People going through chemo...lemme just give you a tip: for the 24 hours after chemo...become a vegetable. Don't do anything that you have to really think about or you will only cause yourself grief, and then argue with yourself for 3 hours on whether or not you have given yourself a headache. I would simply suggest sleep. I spent 3 hours tonight flipping back and forth between modern marvels on the history channel, and mythbusters on discovery. When I finally turned off the TV, my head was literally hot, and I had broken into a sweat. I think I overheated my brain. I expected a tiny radiator cap to shoot off my head...followed my a geyser of steam. But even after that, I could not sleep. So here it is, 4am, and I'm writing this...fuck me.
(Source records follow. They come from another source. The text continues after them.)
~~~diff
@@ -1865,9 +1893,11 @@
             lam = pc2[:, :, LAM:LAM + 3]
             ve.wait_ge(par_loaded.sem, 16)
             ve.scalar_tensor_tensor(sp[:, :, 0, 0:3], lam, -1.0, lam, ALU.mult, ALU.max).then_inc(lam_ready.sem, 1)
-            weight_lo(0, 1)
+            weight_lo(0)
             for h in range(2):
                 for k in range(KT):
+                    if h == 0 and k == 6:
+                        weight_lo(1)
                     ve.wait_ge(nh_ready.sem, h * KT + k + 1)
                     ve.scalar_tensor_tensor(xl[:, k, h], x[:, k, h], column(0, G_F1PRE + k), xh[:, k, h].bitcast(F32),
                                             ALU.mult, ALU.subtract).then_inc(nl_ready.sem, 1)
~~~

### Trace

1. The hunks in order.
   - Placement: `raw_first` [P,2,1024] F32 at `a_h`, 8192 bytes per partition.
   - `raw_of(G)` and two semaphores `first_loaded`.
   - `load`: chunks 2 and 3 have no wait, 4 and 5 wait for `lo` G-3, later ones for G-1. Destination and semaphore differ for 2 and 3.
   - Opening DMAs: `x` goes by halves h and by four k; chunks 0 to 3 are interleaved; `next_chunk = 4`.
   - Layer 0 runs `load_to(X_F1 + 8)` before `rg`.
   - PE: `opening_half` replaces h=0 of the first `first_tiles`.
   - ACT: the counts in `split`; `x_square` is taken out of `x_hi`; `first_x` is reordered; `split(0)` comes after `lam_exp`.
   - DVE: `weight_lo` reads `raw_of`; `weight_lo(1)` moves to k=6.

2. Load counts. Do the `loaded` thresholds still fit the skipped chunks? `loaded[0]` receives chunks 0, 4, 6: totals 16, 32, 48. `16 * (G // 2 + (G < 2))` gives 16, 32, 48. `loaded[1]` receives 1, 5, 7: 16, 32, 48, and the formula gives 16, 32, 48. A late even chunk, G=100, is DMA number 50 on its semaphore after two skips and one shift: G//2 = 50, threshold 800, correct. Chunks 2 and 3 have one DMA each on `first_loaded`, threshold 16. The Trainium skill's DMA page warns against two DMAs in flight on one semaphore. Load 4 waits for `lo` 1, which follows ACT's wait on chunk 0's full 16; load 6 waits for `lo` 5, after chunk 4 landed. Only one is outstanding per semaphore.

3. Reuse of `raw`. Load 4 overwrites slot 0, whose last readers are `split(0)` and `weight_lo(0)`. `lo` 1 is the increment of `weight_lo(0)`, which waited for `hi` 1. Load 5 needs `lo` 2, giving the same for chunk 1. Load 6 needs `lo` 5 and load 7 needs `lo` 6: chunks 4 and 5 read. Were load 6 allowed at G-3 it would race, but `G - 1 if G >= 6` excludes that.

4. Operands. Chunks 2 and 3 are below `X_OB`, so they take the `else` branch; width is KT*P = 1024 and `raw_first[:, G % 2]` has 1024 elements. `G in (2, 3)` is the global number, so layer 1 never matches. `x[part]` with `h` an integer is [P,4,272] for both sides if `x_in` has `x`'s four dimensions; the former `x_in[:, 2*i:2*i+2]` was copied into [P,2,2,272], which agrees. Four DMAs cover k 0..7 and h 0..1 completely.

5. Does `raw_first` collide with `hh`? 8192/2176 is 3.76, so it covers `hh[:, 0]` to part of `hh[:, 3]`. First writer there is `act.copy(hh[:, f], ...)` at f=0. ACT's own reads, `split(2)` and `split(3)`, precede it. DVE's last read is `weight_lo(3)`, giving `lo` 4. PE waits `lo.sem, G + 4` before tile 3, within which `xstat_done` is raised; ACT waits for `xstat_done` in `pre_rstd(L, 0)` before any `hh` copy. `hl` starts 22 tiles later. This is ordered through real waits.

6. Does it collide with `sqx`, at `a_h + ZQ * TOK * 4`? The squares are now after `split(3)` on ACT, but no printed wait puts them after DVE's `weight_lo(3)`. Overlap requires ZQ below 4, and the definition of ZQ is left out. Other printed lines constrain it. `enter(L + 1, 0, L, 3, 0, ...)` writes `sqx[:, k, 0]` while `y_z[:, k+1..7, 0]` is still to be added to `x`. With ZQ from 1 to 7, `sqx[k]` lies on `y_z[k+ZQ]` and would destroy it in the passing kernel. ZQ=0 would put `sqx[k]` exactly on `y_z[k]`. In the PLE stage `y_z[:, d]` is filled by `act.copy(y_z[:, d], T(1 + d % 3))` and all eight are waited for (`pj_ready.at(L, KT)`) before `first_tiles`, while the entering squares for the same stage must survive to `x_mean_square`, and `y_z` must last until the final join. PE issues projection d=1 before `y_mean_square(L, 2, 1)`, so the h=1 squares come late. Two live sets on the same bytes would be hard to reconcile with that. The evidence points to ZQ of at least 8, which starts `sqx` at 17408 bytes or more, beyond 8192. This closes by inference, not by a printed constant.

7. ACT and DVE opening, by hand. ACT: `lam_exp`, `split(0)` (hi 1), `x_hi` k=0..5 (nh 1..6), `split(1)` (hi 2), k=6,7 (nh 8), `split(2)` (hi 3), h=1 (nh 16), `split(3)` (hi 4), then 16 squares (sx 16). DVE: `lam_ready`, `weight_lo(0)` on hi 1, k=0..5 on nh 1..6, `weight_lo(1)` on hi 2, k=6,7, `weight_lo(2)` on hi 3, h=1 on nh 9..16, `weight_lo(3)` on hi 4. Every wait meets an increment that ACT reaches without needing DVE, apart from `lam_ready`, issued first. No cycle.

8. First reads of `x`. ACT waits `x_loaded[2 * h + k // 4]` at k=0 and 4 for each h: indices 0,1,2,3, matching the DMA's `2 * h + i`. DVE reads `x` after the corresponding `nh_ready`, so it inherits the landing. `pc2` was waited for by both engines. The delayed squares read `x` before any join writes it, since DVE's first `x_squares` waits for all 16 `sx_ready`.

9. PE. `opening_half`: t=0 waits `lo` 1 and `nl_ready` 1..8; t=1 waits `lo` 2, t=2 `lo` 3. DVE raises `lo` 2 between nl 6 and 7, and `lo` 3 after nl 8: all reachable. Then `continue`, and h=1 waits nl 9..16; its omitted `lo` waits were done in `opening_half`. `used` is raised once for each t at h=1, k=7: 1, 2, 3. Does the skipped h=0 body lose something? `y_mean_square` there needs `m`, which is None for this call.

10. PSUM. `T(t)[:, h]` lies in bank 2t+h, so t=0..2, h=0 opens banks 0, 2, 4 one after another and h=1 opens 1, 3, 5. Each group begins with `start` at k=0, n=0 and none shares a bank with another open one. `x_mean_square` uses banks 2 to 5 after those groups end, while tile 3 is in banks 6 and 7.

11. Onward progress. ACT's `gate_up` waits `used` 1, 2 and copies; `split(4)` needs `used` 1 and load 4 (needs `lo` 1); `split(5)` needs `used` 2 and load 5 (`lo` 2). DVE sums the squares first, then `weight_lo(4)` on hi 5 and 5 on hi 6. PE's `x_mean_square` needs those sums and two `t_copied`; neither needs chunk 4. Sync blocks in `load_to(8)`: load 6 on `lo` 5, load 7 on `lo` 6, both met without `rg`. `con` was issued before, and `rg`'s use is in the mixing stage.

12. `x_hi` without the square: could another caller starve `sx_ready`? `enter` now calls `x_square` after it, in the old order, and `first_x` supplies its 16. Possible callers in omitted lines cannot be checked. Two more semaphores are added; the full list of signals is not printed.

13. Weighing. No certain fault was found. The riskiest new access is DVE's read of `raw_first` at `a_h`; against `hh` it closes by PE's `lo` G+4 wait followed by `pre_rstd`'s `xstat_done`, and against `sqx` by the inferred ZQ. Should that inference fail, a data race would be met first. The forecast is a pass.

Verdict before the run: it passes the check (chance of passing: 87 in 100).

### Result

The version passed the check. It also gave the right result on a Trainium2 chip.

So I guess my advice for those of you trying to deal with us tired souls going through chemo...just give up on the 24 hours directly after chemo. We suck during this time, and you really shouldn't frustrate yourself.
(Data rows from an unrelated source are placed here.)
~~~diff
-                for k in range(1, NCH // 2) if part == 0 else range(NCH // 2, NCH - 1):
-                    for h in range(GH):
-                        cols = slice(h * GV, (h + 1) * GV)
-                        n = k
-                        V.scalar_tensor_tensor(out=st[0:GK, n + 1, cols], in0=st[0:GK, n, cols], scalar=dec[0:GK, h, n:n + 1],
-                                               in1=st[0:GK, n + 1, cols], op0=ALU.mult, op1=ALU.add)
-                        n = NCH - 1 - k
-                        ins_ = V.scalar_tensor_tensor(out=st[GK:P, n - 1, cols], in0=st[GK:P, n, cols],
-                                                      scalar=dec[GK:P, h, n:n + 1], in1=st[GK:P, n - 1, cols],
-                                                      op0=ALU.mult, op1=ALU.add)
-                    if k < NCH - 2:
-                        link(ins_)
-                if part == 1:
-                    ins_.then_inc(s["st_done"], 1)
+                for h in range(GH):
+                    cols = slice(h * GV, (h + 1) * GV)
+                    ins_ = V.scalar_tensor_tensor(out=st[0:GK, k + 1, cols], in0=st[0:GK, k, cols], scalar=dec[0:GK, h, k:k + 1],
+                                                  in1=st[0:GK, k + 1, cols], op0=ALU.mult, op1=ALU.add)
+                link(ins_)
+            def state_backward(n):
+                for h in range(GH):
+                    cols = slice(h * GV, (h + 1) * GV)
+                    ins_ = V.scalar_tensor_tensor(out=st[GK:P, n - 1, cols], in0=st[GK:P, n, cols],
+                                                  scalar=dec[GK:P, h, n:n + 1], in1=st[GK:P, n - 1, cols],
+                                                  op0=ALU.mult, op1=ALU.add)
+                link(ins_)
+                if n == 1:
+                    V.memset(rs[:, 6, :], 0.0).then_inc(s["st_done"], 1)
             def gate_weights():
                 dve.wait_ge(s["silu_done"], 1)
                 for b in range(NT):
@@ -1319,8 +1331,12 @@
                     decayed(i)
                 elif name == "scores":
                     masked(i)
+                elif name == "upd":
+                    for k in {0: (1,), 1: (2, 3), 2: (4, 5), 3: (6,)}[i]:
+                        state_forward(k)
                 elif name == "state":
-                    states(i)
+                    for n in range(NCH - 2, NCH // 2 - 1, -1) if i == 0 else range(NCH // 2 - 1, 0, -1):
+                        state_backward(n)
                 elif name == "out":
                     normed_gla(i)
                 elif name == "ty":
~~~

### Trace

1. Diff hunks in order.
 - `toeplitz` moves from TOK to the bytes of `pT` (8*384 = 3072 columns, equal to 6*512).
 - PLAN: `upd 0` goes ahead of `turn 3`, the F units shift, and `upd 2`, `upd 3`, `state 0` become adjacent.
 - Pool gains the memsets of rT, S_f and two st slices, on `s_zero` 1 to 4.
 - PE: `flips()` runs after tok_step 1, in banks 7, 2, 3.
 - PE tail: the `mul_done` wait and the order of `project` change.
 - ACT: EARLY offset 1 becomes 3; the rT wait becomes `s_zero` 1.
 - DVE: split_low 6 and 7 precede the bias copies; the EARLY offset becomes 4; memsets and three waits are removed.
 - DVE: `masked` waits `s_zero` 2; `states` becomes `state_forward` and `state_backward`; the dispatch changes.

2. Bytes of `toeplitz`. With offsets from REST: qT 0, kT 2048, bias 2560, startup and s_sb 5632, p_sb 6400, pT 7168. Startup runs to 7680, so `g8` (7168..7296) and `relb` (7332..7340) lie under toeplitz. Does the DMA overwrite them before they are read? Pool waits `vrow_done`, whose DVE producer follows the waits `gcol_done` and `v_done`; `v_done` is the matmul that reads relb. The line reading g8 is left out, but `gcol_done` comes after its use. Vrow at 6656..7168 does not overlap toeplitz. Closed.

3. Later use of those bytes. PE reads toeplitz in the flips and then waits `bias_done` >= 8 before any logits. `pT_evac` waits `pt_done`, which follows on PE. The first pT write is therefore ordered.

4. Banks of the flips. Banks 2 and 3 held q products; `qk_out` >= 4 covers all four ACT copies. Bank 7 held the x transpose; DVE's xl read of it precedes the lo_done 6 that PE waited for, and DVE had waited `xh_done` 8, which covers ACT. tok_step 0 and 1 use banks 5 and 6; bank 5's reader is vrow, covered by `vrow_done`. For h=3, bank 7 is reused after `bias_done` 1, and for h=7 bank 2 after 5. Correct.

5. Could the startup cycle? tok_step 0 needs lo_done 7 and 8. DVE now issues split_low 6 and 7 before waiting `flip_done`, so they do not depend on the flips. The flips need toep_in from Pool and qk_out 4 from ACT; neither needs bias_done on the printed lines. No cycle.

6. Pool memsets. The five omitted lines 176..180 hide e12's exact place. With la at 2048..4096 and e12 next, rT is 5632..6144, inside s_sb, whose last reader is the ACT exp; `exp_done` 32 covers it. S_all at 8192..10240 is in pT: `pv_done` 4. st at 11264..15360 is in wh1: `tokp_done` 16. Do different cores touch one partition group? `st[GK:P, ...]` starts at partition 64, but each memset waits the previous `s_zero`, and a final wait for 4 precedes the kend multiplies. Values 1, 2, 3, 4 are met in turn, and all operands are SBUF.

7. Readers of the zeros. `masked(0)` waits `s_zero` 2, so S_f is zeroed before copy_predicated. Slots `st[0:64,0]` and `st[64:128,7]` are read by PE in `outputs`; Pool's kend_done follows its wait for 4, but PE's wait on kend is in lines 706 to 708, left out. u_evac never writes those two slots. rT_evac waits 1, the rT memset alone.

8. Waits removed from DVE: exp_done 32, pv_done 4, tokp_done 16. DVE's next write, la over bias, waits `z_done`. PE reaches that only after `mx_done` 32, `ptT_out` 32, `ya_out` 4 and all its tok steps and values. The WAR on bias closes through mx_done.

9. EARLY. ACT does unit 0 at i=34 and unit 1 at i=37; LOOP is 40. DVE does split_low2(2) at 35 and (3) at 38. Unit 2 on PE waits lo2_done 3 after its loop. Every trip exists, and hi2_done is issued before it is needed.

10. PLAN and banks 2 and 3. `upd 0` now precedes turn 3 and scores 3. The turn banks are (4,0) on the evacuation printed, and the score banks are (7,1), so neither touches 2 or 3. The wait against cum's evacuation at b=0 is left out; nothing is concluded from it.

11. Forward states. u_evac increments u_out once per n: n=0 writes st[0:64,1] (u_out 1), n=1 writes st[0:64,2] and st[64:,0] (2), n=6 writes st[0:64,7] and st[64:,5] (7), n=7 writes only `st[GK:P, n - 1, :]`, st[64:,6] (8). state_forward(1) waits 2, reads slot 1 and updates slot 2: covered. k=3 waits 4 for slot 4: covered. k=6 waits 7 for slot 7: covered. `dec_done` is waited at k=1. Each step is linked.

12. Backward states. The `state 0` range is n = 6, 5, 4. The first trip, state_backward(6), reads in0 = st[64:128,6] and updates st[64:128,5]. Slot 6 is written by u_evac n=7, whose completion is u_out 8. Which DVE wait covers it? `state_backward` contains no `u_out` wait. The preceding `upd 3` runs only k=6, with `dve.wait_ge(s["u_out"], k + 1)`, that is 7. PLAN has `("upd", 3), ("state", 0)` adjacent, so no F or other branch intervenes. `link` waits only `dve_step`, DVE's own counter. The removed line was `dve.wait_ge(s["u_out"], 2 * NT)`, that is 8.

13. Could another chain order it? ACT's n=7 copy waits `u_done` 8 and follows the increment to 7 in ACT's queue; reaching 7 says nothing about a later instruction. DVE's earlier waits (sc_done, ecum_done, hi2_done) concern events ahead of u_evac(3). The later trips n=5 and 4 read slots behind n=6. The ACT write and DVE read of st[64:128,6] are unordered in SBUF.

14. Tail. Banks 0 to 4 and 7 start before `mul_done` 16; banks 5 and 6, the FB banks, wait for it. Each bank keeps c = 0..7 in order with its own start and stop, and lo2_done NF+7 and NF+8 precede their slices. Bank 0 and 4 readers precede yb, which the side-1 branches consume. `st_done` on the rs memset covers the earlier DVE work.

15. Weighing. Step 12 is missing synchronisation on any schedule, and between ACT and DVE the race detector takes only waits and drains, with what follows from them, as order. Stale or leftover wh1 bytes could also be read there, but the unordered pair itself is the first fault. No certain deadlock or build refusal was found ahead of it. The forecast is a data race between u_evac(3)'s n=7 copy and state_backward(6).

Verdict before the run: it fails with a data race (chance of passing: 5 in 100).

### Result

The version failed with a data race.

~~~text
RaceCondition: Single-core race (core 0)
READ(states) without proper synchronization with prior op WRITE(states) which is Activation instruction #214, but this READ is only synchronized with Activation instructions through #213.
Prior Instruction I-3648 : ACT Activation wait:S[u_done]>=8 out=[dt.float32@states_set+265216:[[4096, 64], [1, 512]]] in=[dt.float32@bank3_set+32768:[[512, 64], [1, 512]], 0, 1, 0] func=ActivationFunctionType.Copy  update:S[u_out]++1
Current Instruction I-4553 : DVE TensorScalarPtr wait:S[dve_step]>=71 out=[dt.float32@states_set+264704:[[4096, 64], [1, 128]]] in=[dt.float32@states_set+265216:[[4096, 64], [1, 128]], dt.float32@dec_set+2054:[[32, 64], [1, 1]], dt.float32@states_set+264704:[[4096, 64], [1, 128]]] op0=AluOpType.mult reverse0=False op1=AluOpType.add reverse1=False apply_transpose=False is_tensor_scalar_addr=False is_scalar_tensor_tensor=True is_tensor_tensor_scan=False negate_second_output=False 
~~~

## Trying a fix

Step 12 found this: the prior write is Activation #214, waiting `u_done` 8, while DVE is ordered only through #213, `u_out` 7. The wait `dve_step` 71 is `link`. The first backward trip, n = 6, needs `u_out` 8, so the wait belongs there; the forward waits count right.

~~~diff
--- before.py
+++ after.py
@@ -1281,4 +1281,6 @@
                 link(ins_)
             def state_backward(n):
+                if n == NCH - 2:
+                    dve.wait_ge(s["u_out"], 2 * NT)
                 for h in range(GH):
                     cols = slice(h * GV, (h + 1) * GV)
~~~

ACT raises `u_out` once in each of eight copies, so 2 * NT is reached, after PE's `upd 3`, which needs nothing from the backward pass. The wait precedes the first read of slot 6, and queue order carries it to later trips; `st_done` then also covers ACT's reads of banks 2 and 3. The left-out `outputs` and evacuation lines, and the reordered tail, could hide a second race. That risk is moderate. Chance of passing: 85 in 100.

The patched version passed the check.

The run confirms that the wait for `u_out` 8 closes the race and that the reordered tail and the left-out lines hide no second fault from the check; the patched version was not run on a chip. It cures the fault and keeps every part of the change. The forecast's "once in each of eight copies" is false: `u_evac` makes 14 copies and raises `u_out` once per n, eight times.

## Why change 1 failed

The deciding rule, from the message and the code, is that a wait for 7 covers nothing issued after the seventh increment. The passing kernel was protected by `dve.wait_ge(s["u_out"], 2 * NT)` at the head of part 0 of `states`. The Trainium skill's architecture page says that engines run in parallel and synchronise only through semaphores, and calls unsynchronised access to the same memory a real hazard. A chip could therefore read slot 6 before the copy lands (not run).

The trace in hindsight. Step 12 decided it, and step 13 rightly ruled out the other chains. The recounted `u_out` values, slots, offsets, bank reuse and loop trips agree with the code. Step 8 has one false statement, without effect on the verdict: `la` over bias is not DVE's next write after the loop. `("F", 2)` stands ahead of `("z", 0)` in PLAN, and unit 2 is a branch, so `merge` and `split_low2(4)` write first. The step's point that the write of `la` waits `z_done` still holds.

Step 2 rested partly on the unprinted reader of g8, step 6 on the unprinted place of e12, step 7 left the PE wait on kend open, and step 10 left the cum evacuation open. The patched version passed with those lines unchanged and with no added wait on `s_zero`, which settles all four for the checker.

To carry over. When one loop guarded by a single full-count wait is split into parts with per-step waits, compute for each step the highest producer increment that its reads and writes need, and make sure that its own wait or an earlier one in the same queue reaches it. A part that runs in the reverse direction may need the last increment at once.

Couple last bit of news. As this was my third treatment, we will redo all the tests and scans that we did before we started. This will determine where we are in the treatment, how well the cancer is responding, and whether we have this thing kicked into remisison. If it is responding well, we may not have to do all 6 of the tratments as previously planned. Regardless of how many treatments we do, 3 weeks after the final treatment, I will begin the process of the stem cell, (or bone marrow) transplant.

And finally, for those of you interested in donating platelets, there is no way to coordinate a platelet drive in the traditional sense. So, you need to call Atlanta Blood Services at Northside Hospital at (404)459-8744. When you call, say that you are donating the platelets for Lucas Johnson. This way, (unlike the red cross) the platelets can go directly to me if I need them. Platelets only have a shelf-life of 5 days.

Anyhoo, I hope this didn't bore the shit out of you. And I hope maybe it explained a little of what I've been going through. And maybe...just maybe it might explain why when I talk to some of you I have a blank look on my face and steam coming out of my ears.